Content starts

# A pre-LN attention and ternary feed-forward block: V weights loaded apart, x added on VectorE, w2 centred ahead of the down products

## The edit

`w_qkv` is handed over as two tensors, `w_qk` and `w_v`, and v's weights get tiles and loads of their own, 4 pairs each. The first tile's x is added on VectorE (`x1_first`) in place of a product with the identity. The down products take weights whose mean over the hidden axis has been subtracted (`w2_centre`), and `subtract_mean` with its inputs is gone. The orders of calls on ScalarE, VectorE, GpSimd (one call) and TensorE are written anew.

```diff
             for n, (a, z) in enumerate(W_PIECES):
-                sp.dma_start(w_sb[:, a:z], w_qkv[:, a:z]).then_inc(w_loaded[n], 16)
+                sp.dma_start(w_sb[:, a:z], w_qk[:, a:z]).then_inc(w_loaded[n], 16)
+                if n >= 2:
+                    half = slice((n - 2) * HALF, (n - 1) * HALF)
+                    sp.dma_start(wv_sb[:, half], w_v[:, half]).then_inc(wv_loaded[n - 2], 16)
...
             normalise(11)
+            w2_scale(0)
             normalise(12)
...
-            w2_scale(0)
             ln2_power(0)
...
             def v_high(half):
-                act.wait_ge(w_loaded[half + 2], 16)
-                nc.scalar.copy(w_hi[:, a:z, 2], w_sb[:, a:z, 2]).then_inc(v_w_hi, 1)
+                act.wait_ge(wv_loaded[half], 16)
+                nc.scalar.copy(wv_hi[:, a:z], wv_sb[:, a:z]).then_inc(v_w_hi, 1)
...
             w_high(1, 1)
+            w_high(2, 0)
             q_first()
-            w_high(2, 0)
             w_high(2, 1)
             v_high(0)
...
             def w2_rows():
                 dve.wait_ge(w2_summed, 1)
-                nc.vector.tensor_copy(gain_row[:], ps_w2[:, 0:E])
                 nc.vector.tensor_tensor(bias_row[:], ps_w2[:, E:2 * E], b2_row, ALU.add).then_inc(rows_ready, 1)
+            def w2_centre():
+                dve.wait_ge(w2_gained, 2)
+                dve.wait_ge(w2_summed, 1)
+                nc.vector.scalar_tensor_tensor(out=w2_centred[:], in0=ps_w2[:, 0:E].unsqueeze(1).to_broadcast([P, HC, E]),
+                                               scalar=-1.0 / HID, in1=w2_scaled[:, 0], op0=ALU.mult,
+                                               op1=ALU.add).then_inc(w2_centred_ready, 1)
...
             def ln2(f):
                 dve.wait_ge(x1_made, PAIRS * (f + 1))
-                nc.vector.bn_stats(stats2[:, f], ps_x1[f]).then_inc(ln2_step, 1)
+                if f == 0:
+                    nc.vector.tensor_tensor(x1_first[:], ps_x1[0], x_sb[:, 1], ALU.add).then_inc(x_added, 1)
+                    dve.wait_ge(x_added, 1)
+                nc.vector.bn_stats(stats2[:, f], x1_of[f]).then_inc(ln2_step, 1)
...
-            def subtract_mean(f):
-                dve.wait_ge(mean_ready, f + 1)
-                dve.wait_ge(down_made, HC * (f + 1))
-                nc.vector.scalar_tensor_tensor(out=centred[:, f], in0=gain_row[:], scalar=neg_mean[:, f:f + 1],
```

Content ends

YOUR OBJECTIVE:
With nothing left out, copy every record exactly.

WRITTEN ANSWER:
# A pre-LN attention and ternary feed-forward block: V weights loaded apart, x added on VectorE, w2 centred ahead of the down products

## The edit

`w_qkv` is handed over as two tensors, `w_qk` and `w_v`, and v's weights get tiles and loads of their own, 4 pairs each. The first tile's x is added on VectorE (`x1_first`) in place of a product with the identity. The down products take weights whose mean over the hidden axis has been subtracted (`w2_centre`), and `subtract_mean` with its inputs is gone. The orders of calls on ScalarE, VectorE, GpSimd (one call) and TensorE are written anew.

```diff
             for n, (a, z) in enumerate(W_PIECES):
-                sp.dma_start(w_sb[:, a:z], w_qkv[:, a:z]).then_inc(w_loaded[n], 16)
+                sp.dma_start(w_sb[:, a:z], w_qk[:, a:z]).then_inc(w_loaded[n], 16)
+                if n >= 2:
+                    half = slice((n - 2) * HALF, (n - 1) * HALF)
+                    sp.dma_start(wv_sb[:, half], w_v[:, half]).then_inc(wv_loaded[n - 2], 16)
...
             normalise(11)
+            w2_scale(0)
             normalise(12)
...
-            w2_scale(0)
             ln2_power(0)
...
             def v_high(half):
-                act.wait_ge(w_loaded[half + 2], 16)
-                nc.scalar.copy(w_hi[:, a:z, 2], w_sb[:, a:z, 2]).then_inc(v_w_hi, 1)
+                act.wait_ge(wv_loaded[half], 16)
+                nc.scalar.copy(wv_hi[:, a:z], wv_sb[:, a:z]).then_inc(v_w_hi, 1)
...
             w_high(1, 1)
+            w_high(2, 0)
             q_first()
-            w_high(2, 0)
             w_high(2, 1)
             v_high(0)
...
             def w2_rows():
                 dve.wait_ge(w2_summed, 1)
-                nc.vector.tensor_copy(gain_row[:], ps_w2[:, 0:E])
                 nc.vector.tensor_tensor(bias_row[:], ps_w2[:, E:2 * E], b2_row, ALU.add).then_inc(rows_ready, 1)
+            def w2_centre():
+                dve.wait_ge(w2_gained, 2)
+                dve.wait_ge(w2_summed, 1)
+                nc.vector.scalar_tensor_tensor(out=w2_centred[:], in0=ps_w2[:, 0:E].unsqueeze(1).to_broadcast([P, HC, E]),
+                                               scalar=-1.0 / HID, in1=w2_scaled[:, 0], op0=ALU.mult,
+                                               op1=ALU.add).then_inc(w2_centred_ready, 1)
...
             def ln2(f):
                 dve.wait_ge(x1_made, PAIRS * (f + 1))
-                nc.vector.bn_stats(stats2[:, f], ps_x1[f]).then_inc(ln2_step, 1)
+                if f == 0:
+                    nc.vector.tensor_tensor(x1_first[:], ps_x1[0], x_sb[:, 1], ALU.add).then_inc(x_added, 1)
+                    dve.wait_ge(x_added, 1)
+                nc.vector.bn_stats(stats2[:, f], x1_of[f]).then_inc(ln2_step, 1)
...
-            def subtract_mean(f):
-                dve.wait_ge(mean_ready, f + 1)
-                dve.wait_ge(down_made, HC * (f + 1))
-                nc.vector.scalar_tensor_tensor(out=centred[:, f], in0=gain_row[:], scalar=neg_mean[:, f:f + 1],
```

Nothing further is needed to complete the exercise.